日中、動画サイトで主人公のモデルになってるメインクーンの鳴き声動画を見てました。

(これは取材と言い訳しながら……)

30クルニャ以上見てたと思います。

 一晩ゆっくり休んで、今日は午前中から冒険者ギルドにやってきた。


 多くの冒険者が昨日帰ってきたばかりだからか、いつもよりギルド内が空いている。

 討伐軍参戦は結構な報酬が出るみたいだし、しばらく遊んでる冒険者も多いのかもね。


「じゃあリルさんは、この2つの依頼でいいですね」


 リルがギルドの受付嬢に、受ける依頼を伝えて許可をもらったところだ。

 受付嬢はミーナの同僚で、カーミラという女性だ。

 カーミラはおっとりした雰囲気をしてて、秘書風なミーナとは対照的だ。


「ウインドディアーとマーダービーだよね。

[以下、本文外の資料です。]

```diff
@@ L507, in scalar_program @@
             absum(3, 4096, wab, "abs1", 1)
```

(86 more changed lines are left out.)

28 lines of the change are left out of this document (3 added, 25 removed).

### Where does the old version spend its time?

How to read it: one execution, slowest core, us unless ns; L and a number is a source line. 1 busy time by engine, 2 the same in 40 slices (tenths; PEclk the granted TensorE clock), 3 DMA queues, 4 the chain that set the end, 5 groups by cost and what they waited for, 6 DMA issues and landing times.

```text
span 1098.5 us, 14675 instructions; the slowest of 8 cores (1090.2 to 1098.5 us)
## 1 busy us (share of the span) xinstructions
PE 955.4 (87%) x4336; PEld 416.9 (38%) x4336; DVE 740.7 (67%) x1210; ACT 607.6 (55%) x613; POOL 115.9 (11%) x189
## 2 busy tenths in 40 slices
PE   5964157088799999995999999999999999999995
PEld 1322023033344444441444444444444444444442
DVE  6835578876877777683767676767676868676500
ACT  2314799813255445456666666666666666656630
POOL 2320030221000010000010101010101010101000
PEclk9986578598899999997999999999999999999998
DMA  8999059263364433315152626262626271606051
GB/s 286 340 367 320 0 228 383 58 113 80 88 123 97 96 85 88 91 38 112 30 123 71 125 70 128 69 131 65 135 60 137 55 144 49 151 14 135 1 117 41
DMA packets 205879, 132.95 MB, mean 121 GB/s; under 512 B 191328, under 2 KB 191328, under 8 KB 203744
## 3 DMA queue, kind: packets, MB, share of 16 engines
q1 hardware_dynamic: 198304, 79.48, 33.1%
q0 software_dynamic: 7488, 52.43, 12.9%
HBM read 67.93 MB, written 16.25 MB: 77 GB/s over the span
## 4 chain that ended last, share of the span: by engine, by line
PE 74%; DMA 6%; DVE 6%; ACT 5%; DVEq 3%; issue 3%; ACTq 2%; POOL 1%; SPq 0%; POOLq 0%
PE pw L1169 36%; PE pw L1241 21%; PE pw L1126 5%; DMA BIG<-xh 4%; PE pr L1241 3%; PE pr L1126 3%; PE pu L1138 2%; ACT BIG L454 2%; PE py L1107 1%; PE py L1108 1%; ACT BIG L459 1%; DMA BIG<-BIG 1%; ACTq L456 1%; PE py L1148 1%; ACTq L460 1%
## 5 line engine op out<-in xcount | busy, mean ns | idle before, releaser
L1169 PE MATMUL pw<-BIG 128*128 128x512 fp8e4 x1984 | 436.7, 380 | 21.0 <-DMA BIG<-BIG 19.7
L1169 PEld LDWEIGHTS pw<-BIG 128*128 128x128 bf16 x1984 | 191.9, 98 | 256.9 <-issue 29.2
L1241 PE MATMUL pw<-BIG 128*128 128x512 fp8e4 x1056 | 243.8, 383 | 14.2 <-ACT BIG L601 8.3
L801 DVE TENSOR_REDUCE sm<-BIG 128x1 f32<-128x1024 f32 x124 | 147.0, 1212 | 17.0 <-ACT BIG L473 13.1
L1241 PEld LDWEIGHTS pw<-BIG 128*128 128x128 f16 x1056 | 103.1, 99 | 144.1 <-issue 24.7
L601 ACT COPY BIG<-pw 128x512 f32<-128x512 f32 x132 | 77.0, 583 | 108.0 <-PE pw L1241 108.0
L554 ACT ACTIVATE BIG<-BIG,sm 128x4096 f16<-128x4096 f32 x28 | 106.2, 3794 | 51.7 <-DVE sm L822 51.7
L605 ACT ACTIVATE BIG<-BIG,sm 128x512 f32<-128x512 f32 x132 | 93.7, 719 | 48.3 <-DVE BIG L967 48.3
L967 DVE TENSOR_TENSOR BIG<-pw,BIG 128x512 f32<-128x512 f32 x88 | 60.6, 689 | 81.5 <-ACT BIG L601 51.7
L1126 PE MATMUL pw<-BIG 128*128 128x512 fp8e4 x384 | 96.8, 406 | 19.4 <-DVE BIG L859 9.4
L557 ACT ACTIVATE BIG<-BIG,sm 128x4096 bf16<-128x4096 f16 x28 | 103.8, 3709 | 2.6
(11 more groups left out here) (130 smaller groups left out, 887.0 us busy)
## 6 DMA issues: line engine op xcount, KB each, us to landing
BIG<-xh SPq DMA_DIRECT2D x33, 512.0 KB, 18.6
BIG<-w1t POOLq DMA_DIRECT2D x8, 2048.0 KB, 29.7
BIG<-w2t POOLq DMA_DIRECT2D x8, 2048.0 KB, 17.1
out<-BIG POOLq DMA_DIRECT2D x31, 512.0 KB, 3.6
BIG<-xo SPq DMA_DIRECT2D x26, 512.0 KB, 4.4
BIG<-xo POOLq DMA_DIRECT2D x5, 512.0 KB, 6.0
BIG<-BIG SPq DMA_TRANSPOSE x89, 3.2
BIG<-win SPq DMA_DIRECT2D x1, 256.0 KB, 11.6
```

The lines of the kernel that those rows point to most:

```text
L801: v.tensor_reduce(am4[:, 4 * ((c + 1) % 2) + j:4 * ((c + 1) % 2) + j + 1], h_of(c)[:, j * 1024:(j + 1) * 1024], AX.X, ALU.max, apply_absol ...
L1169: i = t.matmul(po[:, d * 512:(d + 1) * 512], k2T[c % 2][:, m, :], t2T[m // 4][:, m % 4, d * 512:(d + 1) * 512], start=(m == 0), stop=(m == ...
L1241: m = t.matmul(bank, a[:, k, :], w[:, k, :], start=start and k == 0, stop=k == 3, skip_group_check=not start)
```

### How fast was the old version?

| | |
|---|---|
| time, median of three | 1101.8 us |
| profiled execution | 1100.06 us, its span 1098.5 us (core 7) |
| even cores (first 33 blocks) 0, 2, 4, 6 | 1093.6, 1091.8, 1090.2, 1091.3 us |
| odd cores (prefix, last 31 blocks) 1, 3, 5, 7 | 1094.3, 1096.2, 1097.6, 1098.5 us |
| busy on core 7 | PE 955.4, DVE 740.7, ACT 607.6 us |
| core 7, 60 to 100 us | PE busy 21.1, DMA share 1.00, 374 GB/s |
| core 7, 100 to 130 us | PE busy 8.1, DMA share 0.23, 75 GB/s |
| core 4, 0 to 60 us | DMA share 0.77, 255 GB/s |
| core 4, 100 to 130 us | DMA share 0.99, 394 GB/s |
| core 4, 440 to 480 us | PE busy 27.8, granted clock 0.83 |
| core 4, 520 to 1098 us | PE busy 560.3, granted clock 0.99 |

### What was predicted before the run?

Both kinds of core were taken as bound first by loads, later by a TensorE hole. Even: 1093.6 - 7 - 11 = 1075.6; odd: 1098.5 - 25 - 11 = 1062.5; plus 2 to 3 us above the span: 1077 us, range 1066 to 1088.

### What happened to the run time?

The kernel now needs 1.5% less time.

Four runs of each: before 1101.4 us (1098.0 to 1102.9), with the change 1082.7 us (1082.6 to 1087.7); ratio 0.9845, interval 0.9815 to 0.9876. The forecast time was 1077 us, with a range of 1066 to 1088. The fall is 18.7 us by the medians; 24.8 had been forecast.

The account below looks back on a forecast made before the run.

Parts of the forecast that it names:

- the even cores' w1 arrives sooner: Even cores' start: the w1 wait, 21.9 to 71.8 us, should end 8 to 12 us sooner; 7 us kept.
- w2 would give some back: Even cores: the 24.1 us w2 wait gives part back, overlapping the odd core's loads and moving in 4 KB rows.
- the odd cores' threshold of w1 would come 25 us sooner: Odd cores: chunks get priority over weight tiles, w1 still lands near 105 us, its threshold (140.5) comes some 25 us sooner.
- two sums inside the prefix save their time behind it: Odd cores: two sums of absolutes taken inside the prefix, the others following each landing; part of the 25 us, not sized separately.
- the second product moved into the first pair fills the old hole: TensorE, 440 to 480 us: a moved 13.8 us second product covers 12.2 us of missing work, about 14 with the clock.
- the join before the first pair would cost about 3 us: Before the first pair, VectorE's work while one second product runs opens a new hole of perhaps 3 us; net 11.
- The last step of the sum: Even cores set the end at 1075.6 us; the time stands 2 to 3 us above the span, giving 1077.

今度は間違えないようにしないとだね」


 リルが俺の方を見ながら苦笑いする。


 初依頼でウインドディアーを間違えたことを思い出したのだろう。

 

「クルニャー(今度はこの前よりもしっかり特徴を聞いたから大丈夫だよ!)」


 EランクのウインドディアーとCランクのマーダービーだ。

 禍々しくない普通の鹿と、ちょっとだけ危なそうに見えるソフトボール大の(はち)を倒せばいいはずだ。


 ここ数日は、マーダービーがウインドディアーのいる場所に出るようになってしまったため、Eランクの冒険者には依頼できなかったらしい。


「じゃあいってきますね、カーミラさん」


「はい、夕方ならギルドマスターも時間が取れるそうですから、忘れずにお願いしますね」


 ギルドマスターのおっちゃんが、討伐軍のことで話があったらしいけど、今は出かけているそうだ。

 報酬とかについても、その時に直接話してくれるってさ。


 今回はオークキングやジェネラルを倒したから、期待しちゃうよね。

 しばらく楽できるくらいの報酬がもらえるかもしれない。

 ミーナにもお世話になってるし、お礼することができるといいな。



◇◇◇



 俺とリルは森の中を疾走している。


「シュン! そっちに二体行ったよ!」


「クルニャーン!(任された~!)」


 俺の方に向かってくる2体のウインドディアーをサクッと仕留める。

 以前の凶悪な鹿(フルフル)とは雰囲気も強さも別物だった。


 使ってくる風魔法も、鹿自身の走る速度を補助するようなものだった。


 マーダービーも多少素早い程度の動きだったから苦労せずに倒せた。

 リルが念のために持ってきた毒消しも使うことがなくて何よりだ。


 鹿と蜂をある程度倒したところで、その成果はすぐそこにある台車に山積みになっている。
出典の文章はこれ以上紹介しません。